How to Keep a Log of Your Reef Aquarium
Keeping an accurate, consistent log of your reef aquarium is something everyone in the hobby should do. It’s one of the simplest steps you can take to help ensure the health of your reef system over a long term, as it doesn’t cost any money, and doesn’t take very long.
There are 4 basic ways to obtain information for a log about your reef system.
This comprises of a series pictures which have been taken at a regular interval, to show the progression of the tank. It’s recommended to try and maintain a consistent point of view when taking the pictures. This is usually best accomplished by using a tripod, and taking note of the camera’s height and the tripod’s distance from the tank. It’s also a good idea to use the same zoom level and aperture settings between shots, and make sure the picture you take is a “full tank shot”-a picture where your entire tank is in-frame. Using the same light settings (especially if you have LED’s) in each picture is also important, because we all know a tank can completely transform under different spectrums and mixtures of lighting. The only time this isn’t feasible is when you’re upgrading your lights. This makes the pictures you’ve taken previously a very valuable resource to compare coral growth, and any positive or negative effects the new lighting may have. Taking the picture at or around the same time every day (usually best during the "peak" of whatever your lighting period is,to display similar polyp extension in all your photos. On that note it’s also a great idea to take a picture of all new coral additions to the tank, so you can monitor their growth/health over time. The interval between ‘full tank shots’ will vary between hobbyists, however most would agree that one picture every 2-4 weeks would be optimal to display the growth and progression of your tank. Sometimes it’s difficult for us to see changes in our tanks because we look at the tank so often. Being able to reference and compare pictures over time allows us to quantify these progressions much better than our memory serves us! It can be a tremendous feeling of accomplishment and satisfaction to see the progression your tank makes, and it’s also a great thing to show to others… so get out that camera and start taking pictures!
- Electronic data-logging
These are data logs which have been created by an aquarium controller (like an apex aquacontoller, reef keeper lite, ghl profilux). The most common water parameters recorded by these units are temperature, ph, salinity and ORP. Commonly, the software included with the controller will allow you to graph certain parameters to better visualize any changes or fluctuations. these logs are not commonly recorded long term, so their values should be included when your making your own log
An observational log is another useful way to document your reef aquarium, and include things for which a test kit may not exist, although will still be useful to document.

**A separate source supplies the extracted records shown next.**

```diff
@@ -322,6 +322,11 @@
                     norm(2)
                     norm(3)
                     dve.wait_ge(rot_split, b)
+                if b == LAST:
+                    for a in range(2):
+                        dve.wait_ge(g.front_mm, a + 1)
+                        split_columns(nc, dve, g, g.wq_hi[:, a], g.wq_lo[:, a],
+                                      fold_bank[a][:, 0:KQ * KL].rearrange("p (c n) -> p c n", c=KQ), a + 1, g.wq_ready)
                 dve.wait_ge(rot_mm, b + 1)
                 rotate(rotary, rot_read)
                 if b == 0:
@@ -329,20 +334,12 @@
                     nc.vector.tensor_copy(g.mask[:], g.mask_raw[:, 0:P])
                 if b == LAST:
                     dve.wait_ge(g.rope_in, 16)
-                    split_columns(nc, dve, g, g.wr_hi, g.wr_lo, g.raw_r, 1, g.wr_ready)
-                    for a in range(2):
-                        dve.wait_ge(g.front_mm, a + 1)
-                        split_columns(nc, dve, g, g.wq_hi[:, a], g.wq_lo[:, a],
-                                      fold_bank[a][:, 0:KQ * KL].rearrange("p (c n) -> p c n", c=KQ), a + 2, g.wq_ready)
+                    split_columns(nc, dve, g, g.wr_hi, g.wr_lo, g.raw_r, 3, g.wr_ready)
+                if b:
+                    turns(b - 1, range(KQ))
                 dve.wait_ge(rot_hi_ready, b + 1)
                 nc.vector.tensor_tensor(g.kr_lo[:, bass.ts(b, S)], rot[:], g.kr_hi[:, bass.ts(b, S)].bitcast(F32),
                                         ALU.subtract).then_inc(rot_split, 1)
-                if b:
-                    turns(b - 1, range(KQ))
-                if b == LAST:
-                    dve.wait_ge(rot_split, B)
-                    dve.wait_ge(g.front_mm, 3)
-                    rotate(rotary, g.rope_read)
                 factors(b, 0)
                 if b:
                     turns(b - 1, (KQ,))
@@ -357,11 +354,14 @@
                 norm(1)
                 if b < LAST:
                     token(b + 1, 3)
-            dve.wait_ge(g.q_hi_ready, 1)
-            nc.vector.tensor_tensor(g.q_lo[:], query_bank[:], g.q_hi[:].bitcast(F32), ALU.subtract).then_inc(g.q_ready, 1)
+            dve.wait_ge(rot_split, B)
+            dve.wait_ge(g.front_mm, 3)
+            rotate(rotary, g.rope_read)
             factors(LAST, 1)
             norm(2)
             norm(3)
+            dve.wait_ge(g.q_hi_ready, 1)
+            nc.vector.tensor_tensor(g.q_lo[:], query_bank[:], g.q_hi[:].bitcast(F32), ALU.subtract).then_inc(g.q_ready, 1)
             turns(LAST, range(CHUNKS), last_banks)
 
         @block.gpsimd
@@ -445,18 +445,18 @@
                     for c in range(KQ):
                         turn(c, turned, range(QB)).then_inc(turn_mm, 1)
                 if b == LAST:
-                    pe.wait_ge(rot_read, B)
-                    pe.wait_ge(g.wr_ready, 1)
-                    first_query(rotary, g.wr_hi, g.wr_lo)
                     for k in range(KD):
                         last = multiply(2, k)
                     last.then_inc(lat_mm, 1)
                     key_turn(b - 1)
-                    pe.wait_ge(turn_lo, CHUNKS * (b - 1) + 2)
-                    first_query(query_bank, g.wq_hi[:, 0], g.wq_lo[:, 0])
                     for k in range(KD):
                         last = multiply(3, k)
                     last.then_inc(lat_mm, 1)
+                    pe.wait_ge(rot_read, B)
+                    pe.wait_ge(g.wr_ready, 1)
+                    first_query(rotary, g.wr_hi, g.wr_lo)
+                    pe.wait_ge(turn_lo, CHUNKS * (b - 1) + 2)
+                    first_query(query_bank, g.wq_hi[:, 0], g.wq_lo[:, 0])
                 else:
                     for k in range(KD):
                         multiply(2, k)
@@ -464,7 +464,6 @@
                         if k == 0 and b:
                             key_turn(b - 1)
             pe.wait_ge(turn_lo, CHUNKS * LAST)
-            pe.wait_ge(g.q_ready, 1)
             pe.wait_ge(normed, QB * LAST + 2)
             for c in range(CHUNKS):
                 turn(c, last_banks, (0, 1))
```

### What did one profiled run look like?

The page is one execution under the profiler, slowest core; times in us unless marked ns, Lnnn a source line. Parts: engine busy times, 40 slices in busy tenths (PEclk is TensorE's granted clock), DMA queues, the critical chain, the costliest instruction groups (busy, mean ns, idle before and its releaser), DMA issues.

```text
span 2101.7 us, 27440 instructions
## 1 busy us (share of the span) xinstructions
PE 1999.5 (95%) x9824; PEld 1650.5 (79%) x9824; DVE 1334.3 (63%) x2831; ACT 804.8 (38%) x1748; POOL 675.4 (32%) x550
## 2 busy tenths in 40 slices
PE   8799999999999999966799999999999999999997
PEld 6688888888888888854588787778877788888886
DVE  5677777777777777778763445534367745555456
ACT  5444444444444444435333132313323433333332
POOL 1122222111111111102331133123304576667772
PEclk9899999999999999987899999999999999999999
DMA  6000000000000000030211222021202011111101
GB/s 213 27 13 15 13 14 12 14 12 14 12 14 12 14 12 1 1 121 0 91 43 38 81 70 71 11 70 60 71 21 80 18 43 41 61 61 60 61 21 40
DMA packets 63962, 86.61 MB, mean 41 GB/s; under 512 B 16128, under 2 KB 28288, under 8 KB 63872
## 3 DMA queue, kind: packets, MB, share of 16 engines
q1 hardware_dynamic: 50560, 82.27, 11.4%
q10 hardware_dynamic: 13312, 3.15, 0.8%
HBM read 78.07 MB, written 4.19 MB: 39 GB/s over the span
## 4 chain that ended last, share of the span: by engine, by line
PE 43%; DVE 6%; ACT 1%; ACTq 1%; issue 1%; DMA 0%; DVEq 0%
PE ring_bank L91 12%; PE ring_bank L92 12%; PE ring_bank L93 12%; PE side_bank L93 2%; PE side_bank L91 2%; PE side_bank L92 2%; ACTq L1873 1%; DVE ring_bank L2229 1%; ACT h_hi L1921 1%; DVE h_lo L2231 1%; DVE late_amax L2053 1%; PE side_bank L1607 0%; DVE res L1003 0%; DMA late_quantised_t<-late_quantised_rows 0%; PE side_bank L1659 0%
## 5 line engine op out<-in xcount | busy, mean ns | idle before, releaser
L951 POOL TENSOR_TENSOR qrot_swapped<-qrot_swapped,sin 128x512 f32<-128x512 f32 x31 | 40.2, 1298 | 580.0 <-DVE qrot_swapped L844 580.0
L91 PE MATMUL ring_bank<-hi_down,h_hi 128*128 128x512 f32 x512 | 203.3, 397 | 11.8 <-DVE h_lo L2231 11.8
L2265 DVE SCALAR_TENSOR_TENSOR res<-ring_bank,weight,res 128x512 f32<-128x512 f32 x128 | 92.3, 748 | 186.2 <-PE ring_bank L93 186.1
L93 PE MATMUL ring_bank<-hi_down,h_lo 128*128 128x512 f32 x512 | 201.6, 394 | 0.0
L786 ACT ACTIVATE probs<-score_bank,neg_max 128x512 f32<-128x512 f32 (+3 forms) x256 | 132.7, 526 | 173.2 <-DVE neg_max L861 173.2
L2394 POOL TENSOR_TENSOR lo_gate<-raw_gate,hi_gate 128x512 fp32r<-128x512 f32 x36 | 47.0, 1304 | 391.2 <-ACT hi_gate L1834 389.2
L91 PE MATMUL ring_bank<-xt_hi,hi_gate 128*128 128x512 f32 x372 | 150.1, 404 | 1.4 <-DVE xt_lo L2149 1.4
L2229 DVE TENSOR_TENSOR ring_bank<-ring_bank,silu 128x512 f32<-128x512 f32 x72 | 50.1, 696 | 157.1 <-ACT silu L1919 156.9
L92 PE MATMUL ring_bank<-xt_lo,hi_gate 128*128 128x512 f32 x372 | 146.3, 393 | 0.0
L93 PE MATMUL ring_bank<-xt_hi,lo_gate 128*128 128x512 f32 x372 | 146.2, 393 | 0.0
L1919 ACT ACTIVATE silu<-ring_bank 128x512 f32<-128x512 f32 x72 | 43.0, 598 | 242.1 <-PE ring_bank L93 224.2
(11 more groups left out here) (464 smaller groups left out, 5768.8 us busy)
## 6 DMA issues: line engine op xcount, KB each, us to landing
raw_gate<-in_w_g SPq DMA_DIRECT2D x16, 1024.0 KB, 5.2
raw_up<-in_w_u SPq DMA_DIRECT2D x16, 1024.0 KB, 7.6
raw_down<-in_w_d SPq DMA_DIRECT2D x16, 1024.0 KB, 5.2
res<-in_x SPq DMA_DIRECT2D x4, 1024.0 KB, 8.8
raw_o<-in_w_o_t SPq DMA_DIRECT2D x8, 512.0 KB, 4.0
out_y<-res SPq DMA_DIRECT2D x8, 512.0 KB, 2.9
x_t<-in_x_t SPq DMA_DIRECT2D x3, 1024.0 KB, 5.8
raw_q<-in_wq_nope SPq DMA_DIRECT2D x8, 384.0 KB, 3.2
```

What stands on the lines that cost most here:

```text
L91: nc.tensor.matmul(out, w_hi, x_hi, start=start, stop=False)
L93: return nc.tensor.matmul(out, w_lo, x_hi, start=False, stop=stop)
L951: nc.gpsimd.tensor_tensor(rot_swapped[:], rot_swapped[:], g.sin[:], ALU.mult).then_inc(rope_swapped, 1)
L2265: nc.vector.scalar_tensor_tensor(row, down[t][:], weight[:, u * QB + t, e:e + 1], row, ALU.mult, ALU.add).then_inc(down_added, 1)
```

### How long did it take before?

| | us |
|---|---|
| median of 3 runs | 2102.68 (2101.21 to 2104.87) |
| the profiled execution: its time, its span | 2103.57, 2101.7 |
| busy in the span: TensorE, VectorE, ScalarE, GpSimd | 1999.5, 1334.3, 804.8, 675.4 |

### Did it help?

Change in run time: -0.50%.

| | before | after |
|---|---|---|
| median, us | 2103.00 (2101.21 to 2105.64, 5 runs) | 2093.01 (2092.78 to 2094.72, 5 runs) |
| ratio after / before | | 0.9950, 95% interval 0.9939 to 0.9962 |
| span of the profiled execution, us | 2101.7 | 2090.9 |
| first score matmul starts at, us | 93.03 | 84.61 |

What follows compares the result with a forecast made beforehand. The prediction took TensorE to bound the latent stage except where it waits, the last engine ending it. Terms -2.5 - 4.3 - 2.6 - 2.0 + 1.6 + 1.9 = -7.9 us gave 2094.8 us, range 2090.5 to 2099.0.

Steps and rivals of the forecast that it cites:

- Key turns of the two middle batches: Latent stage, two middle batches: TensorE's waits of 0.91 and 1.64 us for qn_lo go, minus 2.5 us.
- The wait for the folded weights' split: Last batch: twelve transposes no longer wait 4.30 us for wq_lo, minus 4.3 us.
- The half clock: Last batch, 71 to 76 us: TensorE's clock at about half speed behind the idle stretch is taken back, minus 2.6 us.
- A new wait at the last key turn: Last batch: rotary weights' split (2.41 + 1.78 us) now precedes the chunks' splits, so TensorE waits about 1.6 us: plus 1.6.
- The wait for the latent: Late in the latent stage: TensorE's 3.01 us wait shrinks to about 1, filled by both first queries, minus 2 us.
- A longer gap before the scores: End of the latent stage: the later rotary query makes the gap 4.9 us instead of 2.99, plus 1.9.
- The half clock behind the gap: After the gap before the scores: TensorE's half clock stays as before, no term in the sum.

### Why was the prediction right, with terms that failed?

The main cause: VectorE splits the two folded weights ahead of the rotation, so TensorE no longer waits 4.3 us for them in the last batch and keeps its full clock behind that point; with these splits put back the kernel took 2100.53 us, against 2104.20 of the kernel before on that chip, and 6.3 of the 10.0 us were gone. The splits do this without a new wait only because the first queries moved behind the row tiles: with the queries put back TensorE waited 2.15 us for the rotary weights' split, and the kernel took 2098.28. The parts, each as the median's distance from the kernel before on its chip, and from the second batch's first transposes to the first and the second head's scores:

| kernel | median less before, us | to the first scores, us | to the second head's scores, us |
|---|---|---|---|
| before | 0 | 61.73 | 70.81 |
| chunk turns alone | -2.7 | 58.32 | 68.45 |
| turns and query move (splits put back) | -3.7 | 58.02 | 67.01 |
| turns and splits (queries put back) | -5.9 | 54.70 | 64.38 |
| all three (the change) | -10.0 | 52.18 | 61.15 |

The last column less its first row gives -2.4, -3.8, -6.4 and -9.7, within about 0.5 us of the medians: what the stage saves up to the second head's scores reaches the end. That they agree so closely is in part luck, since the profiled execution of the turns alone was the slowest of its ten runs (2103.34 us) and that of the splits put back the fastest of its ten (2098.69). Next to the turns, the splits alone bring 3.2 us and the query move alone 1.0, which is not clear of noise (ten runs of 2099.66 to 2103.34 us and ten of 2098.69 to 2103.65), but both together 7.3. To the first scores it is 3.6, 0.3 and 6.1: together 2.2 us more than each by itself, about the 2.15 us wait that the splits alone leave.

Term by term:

Examples of useful observations to write down about your reef tank would be:
- the appearance, or disappearance of an algae or bacterial bloom,
- when a new addition to the tank has been made,
- if you noticed that a coral wasn’t looking very happy,
- when you started feeding a new kind of food,
- the date you began/changed your dosing regimen,
- when you deep clean (vinegar soak) your equipment,
- Anything else you feel might be worth remembering down the road!
- Water Parameter testsMost hobbyists combine their observational log and water parameter log into the same location.
Water parameters (water quality) is arguably the most important single aspect of our hobby. Most of us own test kits for a variety of water parameters, and use them regularly. After performing these tests, it only takes a few more seconds to record these results. We strive to maintain very consistent water parameters, as it’s widely agreed that it plays a crucial role in proper animal husbandry. Recording these results and being able to view them over a given period of time allows you to ‘magnify’ any fluctuations in water parameters.
Common ways of recording this data would be:
- Paper notebook
- Paper calendar
- Electronic calendar
- Electronic spreadsheet
Most would agree that an electronic spreadsheet is the best means of chronicling your aquarium data. It allows you to very easily keep all your data neat, easy to read and access. You have unlimited space, and can easily backup your data (Store it in at least 3 places!) You can start simple by recording data, and add more complex bells and whistles like graphs for the data points you've recorded like your ph or temperature levels. There are templates you can find online which have a lot of the work done for you… Although, the best possible type of log is the one you’ll use! The log is no good if it’s empty! So pick whichever method you’re most comfortable with, as that’s the one you’re most likely to stick with and use over the long term.
To wrap everything up, keeping a consistent, accurate log of your reef aquarium is a very useful for more reasons than I could probably list, but here are a few major ones. If (and when) a problem arises, you have somewhere to go. You’ll have information from previous tests to be able to compare against whatever your current crisis involves. You'll know when you bought that fish, or when was the last time you 'really' cleaned your skimmer, how many heads your hammer coral started out as... You will also be able to provide a lot more information, faster, and easier (just cut and paste!) to anybody online who may be trying to help you.
Now, go…. start filling out your spreadsheet…. Setup your camera for your first bi-weekly full tank shot… The benefits far outweigh the time it’ll take to do, I promise!